Think Little

Think Little

Thinking Little is what Jesus did when he spent his first thirty years in quiet, obscurity, obeying his parents in Nazareth. It’s why he spent his three-year ministry training 12 disciples, and confined himself to a small area, in order to change the world. 

In 1970, the author Wendell Berry wrote an essay called “Think Little”. He argues that in order to sustain the Green Movement over the long-term, it can’t just be something we expect Big Thinkers in government to fix. It’s got to be dealt with by personal change in how we live. “For most of the history of this country [the USA] our motto, implied or spoken, has been Think Big. A better motto, and an essential one now, is Think Little”. P.54. By Think Little, he means we need to stop hiding behind general, vague slogans, and get specific. We need to build our marriages, care for a garden, and switch the lights off. There’s nothing Christian about the essay. But I love the basic idea.

“Don’t Think Big. Think Little.” I wish Christians would adopt this mindset.
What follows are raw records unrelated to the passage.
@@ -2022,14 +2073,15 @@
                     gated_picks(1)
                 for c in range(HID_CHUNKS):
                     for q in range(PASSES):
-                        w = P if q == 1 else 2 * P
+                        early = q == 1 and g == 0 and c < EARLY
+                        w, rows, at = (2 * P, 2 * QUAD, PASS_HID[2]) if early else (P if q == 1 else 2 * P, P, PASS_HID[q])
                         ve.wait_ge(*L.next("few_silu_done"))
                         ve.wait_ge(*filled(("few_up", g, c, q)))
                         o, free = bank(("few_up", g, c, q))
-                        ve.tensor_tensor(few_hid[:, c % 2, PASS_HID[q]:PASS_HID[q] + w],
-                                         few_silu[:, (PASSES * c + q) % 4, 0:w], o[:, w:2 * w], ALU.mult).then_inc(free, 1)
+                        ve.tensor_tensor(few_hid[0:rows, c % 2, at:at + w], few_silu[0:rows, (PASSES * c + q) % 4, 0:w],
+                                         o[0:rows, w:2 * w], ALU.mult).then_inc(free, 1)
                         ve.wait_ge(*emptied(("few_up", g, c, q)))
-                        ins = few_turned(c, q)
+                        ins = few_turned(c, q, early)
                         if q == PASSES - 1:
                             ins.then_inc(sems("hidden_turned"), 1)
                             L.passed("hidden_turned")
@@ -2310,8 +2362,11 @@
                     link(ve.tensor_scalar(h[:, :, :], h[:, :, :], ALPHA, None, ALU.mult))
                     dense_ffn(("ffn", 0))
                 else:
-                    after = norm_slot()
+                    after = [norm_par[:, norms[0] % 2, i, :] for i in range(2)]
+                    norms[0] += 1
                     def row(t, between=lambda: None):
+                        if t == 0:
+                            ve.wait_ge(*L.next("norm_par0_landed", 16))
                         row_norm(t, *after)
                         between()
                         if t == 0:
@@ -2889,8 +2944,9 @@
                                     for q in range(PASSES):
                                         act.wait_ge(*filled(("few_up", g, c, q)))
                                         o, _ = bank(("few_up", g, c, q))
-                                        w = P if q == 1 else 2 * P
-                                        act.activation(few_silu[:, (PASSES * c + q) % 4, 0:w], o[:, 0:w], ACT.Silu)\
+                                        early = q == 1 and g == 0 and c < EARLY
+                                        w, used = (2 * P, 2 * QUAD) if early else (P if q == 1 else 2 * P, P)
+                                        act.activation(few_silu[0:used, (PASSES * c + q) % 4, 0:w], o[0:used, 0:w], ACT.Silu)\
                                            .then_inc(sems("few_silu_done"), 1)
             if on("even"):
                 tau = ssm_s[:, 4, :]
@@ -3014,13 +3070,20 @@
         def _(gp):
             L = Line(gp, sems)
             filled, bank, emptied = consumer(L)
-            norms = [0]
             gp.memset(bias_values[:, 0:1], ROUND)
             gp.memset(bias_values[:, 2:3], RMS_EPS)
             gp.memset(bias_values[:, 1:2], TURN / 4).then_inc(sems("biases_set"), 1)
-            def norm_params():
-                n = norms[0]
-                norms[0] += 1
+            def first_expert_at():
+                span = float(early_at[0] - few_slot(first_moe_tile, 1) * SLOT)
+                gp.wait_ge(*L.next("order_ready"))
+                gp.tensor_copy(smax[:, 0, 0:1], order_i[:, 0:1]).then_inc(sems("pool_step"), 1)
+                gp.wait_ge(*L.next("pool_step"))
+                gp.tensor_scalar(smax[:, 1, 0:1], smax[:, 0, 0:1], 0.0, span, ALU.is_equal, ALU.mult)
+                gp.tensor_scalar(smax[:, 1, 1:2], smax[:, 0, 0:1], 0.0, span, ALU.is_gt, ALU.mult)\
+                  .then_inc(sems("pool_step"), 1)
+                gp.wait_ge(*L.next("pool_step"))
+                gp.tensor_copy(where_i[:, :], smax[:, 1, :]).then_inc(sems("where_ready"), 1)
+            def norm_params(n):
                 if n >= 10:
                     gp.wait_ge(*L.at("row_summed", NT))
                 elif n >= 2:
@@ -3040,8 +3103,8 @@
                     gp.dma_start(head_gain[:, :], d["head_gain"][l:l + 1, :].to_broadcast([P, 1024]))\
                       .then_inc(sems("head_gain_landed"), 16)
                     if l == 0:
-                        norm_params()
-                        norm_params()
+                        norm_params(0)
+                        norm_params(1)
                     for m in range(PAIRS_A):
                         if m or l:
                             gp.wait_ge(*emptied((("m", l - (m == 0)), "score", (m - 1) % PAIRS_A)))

This doesn’t sound obvious, at first, does it? As Christians, we have all kinds of reasons to Think Big. Our God is Big, after all. Isaiah tells us “the nations are like a drop from a bucket” to him (Isa 40:15). The Great Commission is Big; Jesus sends us out to “make disciples of all nations” (Matt 28:19). The consequences are Big—people will spend an eternity in heaven and hell depending on how they respond to Jesus (John 3:16). Therefore, having big ambitions for Christ’s kingdom seems only natural. Surely, we want the little mustard seed to grow big (Matt 13:31-32)? Jesus is Saviour of the world (John 4:42).

But it’s precisely at this point that the danger of Thinking Big appears. It gets very hard to disentangle our promotion of Christ from self-promotion. Every Christian ministry knows this, if they’re honest. It’s scary how building platforms and “brand” have become part and parcel of our thinking. We feel the pull of the internet, and the size and scale of the audience it offers (especially among the young), and we’d love to harness it for Jesus Christ. But before we know it, our well-meant enthusiasm gets sucked into the hype of Big Thinking. Fads and bandwagons periodically roll through the Christian church. So-and-so becomes “the Next Big Thing”. The Think Big slogan doesn’t fit very well with the spirit of John the Baptist, who said, “He must increase, but I must decrease” (John 3:30).